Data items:

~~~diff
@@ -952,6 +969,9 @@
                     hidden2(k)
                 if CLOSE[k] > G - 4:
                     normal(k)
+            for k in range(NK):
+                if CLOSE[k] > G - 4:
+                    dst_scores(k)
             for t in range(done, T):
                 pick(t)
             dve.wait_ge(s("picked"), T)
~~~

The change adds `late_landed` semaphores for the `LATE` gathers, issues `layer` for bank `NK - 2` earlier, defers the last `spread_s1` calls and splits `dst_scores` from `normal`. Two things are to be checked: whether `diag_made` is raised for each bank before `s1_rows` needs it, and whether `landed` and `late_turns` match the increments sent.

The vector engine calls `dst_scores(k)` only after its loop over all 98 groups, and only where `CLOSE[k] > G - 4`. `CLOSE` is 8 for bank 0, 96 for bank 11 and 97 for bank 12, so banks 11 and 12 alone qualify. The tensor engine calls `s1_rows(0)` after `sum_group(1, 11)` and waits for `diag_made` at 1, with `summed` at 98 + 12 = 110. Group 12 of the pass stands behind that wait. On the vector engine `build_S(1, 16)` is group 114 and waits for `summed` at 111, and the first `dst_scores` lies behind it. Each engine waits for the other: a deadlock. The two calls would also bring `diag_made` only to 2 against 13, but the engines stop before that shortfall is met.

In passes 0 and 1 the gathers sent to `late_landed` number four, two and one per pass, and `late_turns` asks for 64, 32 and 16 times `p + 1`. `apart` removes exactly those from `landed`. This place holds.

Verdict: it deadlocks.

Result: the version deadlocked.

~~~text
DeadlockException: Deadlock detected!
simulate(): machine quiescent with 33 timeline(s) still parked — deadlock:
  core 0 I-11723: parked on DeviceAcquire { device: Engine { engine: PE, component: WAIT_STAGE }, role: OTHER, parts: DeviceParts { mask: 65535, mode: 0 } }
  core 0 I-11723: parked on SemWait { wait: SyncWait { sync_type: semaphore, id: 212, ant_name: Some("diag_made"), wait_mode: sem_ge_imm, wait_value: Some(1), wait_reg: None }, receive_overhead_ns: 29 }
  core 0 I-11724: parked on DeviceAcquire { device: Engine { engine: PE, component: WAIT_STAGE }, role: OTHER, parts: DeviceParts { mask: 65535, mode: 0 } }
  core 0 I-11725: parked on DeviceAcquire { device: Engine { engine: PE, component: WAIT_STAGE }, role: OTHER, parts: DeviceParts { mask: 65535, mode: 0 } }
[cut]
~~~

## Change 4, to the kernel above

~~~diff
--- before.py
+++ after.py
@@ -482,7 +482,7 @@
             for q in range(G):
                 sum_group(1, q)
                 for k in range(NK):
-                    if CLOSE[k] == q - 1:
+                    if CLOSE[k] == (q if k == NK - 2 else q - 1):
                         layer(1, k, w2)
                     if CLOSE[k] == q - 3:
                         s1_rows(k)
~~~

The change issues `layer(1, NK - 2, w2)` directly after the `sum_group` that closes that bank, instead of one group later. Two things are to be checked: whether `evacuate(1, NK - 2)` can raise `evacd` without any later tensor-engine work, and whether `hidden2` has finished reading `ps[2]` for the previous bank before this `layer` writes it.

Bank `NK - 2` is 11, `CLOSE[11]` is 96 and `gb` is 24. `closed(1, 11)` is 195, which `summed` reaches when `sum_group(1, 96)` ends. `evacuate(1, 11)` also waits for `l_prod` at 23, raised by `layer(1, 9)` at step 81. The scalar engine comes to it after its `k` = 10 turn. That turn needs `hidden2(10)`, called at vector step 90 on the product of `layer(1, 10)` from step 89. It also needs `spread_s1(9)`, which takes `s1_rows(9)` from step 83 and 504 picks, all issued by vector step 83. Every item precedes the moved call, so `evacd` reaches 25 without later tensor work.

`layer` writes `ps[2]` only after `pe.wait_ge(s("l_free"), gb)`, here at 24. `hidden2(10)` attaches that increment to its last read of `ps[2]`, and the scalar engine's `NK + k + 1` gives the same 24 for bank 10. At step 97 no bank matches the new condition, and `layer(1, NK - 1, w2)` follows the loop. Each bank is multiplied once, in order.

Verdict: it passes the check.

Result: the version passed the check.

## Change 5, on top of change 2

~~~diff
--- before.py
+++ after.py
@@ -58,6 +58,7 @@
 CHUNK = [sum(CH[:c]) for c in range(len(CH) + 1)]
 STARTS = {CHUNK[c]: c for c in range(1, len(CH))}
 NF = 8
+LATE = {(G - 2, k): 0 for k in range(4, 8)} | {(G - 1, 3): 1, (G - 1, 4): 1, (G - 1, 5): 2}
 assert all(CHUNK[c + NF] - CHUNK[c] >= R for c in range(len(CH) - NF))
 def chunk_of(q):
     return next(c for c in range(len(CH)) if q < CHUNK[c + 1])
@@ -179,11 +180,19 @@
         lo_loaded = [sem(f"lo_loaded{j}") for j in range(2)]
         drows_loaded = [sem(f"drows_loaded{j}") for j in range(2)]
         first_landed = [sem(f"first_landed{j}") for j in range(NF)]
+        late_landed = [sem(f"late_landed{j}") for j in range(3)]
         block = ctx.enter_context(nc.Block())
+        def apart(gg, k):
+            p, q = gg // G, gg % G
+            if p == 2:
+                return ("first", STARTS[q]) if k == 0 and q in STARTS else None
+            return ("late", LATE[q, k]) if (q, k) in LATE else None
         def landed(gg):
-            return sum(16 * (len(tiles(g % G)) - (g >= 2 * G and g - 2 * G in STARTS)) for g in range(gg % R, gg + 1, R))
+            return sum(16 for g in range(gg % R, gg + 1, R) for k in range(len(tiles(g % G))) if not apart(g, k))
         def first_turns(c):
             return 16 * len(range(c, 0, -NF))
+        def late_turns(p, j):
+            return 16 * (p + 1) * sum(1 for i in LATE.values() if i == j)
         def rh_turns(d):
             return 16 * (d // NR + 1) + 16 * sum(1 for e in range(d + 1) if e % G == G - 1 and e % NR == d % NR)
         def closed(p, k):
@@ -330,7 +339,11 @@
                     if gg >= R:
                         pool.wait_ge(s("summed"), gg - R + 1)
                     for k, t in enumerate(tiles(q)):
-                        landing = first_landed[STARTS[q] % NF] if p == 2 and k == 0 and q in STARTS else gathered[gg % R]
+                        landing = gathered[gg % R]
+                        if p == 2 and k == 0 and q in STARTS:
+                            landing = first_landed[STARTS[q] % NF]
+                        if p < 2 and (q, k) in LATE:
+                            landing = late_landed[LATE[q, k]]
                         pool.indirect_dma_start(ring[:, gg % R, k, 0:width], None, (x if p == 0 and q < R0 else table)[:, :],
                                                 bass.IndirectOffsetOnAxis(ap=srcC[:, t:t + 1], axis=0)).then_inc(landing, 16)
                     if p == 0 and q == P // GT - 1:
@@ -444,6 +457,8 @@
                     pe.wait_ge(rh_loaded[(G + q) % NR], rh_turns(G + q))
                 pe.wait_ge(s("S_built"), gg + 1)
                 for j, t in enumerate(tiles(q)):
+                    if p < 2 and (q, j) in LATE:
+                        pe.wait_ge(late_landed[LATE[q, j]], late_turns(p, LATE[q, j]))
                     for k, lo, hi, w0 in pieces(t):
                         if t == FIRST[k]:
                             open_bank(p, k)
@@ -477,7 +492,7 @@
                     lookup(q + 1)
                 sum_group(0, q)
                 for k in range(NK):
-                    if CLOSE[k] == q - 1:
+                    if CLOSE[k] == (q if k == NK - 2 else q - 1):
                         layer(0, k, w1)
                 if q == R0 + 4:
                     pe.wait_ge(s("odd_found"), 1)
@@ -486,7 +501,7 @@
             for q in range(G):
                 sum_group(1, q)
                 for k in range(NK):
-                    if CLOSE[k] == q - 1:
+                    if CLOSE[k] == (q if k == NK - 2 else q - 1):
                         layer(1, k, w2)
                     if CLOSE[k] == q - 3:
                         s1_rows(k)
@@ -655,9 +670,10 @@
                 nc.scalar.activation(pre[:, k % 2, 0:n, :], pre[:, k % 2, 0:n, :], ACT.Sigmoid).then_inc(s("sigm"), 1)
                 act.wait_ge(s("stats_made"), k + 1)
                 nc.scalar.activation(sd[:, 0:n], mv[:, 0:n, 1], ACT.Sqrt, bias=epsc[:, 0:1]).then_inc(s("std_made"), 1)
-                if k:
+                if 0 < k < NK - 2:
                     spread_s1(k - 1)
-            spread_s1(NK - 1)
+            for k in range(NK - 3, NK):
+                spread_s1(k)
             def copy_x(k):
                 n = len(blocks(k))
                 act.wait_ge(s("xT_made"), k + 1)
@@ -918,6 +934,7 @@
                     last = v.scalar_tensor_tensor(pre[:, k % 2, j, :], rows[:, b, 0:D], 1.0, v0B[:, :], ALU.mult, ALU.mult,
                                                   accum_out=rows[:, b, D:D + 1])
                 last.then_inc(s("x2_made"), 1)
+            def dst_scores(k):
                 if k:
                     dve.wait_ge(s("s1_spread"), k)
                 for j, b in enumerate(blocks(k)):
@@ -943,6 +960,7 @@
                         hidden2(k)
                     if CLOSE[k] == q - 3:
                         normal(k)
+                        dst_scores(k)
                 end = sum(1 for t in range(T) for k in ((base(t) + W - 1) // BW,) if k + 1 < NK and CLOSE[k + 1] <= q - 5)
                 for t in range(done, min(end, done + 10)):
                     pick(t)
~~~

◆ **INSTRUCTIONS FOR THE TASK**: Whenever "DeviceAcquire" occurs in a line of the entries, copy that line.

◆ **ANSWER SPACE**:
  core 0 I-11723: parked on DeviceAcquire { device: Engine { engine: PE, component: WAIT_STAGE }, role: OTHER, parts: DeviceParts { mask: 65535, mode: 0 } }
  core 0 I-11724: parked on DeviceAcquire { device: Engine { engine: PE, component: WAIT_STAGE }, role: OTHER, parts: DeviceParts { mask: 65535, mode: 0 } }
  core 0 I-11725: parked on DeviceAcquire { device: Engine { engine: PE, component: WAIT_STAGE }, role: OTHER, parts: DeviceParts { mask: 65535, mode: 0 } }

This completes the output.